From committing to deeper due diligence on founders to creating internal committees to handle complaints, Indian investors and entrepreneurs are pushing for greater scrutiny of the people behind up-and-coming technology companies.
While Silicon Valley has long provided an inspiration to Indian startups, recent scandals that engulfed Dave McClure of 500 Startups, Chris Sacca of Lowercase Capital and Justin Caldbeck of Binary Capital are making it a cautionary tale. Travis Kalanick was forced out from Uber Technologies Inc. after a string of controversies, including allegations he failed to properly deal with sexual discrimination. These, combined with incidents in India that have seen the ouster of key founders, have sent a chill through the startup community.
"It has really hit us now that this can take on mammoth proportions," said investor Krishnan Ganesh. "As the Uber story shows, however valuable a startup is, however iconic its founder, it can still shake the company at its very foundations."
Women and Tech's 'Bro Culture': QuickTake
Acceptable behavior and zero tolerance policies have been put in place in Ganesh's portfolio companies. Among the behavior banned is staring, forwarding sexist jokes and calling female colleagues by names such as "sweetie" and "baby," Ganesh said.

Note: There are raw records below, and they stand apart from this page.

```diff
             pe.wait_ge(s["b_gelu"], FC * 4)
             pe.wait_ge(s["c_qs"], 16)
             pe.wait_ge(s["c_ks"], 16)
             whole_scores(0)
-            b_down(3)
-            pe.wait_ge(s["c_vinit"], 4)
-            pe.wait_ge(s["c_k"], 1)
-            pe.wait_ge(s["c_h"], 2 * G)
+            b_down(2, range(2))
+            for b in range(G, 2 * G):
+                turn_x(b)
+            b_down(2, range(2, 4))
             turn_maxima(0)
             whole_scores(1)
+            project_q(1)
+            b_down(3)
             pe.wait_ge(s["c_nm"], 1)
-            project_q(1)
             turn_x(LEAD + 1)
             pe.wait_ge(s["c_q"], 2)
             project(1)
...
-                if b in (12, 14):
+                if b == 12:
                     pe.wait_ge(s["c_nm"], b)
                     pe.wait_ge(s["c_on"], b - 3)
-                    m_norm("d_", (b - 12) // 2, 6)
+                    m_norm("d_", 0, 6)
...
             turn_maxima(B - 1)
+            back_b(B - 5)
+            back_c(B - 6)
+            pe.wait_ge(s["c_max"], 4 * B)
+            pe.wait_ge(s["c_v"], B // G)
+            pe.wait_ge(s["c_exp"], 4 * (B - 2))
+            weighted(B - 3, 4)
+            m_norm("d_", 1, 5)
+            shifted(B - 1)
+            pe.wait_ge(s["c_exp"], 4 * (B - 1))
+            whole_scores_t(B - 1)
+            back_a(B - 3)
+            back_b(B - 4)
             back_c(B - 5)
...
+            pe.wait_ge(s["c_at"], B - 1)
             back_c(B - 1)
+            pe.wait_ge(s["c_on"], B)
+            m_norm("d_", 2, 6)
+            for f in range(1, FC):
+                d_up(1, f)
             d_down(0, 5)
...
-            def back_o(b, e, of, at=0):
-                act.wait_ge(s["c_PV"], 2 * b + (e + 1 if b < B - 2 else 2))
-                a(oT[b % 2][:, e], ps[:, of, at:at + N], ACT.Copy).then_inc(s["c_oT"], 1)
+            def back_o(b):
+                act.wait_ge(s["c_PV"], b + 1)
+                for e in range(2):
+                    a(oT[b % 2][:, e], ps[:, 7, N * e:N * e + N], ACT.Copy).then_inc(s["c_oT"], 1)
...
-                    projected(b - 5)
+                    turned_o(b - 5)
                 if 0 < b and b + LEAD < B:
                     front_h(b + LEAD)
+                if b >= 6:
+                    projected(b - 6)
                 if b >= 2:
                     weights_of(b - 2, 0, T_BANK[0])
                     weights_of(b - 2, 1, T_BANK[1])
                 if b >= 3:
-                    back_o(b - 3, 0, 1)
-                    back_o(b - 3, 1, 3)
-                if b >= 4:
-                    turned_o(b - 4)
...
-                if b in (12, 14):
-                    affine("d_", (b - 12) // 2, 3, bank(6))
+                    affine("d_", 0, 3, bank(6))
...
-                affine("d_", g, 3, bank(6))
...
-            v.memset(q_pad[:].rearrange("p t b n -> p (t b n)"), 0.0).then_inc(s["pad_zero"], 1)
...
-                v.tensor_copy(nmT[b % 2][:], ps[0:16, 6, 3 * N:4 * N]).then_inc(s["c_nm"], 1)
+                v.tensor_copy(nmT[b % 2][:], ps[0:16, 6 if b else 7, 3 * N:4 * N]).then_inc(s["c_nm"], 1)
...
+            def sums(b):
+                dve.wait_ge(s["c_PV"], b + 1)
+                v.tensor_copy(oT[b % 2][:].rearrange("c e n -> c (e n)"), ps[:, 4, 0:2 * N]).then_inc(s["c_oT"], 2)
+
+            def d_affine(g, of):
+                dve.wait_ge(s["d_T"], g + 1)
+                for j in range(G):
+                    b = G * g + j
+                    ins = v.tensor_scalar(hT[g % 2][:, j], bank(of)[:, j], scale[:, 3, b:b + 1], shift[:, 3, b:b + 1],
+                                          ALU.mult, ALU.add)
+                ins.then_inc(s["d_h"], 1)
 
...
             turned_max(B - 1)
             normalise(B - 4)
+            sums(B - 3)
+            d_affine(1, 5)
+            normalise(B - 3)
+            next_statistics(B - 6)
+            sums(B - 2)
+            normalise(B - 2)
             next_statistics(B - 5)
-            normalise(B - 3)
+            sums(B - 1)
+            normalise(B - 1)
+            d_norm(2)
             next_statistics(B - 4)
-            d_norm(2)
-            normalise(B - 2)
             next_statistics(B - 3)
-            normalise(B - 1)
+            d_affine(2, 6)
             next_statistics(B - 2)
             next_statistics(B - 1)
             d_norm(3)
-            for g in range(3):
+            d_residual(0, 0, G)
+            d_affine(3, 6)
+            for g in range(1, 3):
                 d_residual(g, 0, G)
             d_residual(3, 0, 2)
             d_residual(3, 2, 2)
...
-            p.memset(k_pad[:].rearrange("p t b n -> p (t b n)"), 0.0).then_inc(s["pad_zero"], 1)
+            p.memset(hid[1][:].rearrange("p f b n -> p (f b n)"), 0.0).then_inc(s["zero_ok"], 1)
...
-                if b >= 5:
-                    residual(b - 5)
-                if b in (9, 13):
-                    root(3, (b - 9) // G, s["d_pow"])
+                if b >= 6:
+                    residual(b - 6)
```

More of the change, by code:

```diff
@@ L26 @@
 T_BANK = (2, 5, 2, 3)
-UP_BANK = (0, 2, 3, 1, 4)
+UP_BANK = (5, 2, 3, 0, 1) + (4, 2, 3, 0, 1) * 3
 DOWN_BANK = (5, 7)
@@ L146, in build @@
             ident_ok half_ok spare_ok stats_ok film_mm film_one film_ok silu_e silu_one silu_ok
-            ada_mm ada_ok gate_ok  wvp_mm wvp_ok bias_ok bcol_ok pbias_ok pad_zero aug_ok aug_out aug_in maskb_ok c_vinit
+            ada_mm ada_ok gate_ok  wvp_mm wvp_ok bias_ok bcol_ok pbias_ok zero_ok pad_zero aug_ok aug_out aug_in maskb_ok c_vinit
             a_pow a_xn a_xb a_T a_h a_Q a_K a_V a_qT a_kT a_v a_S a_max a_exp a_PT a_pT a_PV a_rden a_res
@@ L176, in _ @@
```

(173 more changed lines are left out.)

He has been an early backer of startups including online grocer Bigbasket and home health-care services provider Portea.
Along with financial and legal audits of startups, investors are stepping up due diligence on individual founders as well, he said.
Ganesh spoke to a crowd of about 200 participants, half of them men, at a Bangalore meeting convened by local venture capitalist Vani Kola, co-founder of Bangalore-based $650-million venture fund, Kalaari Capital. Kola said she was driven to hold the event at her firm's Kstart accelerator after seeing a lack of local conversation around the topic of harassment and discrimination.
Kola said policies have been rolled out in her fund and across all its startups, its founders put through fire drill-type situations to learn to deal with sexual impropriety incidents.
"People have to call out this type of behavior, only an open dialog can give women courage," she said. "This is not outrage or activism but a forum for sharing solutions that can create change," said Kola, whose fund has stakes in over 60 startups including the country's most valuable, online retailer Flipkart Online Services Pvt.
While Silicon Valley has grabbed the headlines, India has had its share of sexual misdemeanors. The chief executive of web entertainment startup The Viral Fever stepped down earlier this summer after being charged with sexual harassment of a former employee. A co-founder of digital media startup ScoopWhoop was charged after being similarly accused. The company said in an email it condemns workplace harassment and has referred that case to its complaints committee, while cooperating with a separate police investigation. The Viral Fever didn't respond to requests for comment.
Breaking the ' bro culture' of technology startups is challenging, given the way many of them come into existence. Often founded by people straight out of college, there is a tendency to recruit from their own friends and associates to get the business up and running.
"Startup environments then become an extension of the campus with the attendant sexist jokes and hostel culture," said Karthik Reddy, managing partner at seed-stage venture fund Blume Ventures. He said the firms he backs typically hire the first 10 employees from within their circle. "God forbid, if any scandal breaks out in any of the portfolio companies."
With venture capital money continuing to flow into the sector, many entrepreneurs find themselves with lots of cash and a high social-media profile at a young age, which can have a corrupting influence, said Preeta Sukhtankar, the Mumbai-based founder of The Label Life, an online retailer of lifestyle products.
"I hope these scandals don't deter woman entrepreneurs from getting into the industry," she said.
Sanjay Swamy, a managing partner at Prime Venture Partners, said 40 founders of the 17 companies backed by his fund are being put through workshops. That is ensuring that sexual harassment training becomes as much a "hygiene item," or basic essential, as human resources, legal and financial ethics compliance.
Reddy, the early stage investor, said his fund has launched an all-out hunt for prominent non-profit leaders required to propagate Prevention of Sexual Harassment at the Workplace laws as mandated by the government. The so-called POSH Act requires firms with more than 10 workers to implement policies to deal with misconduct, punish offenders and create committees including a female employee and a representative from a non-profit working in the area of women's welfare.
"We are often held to Silicon Valley standards," Reddy said. "We are a far younger ecosystem but we certainly don't have 10 years to fix this."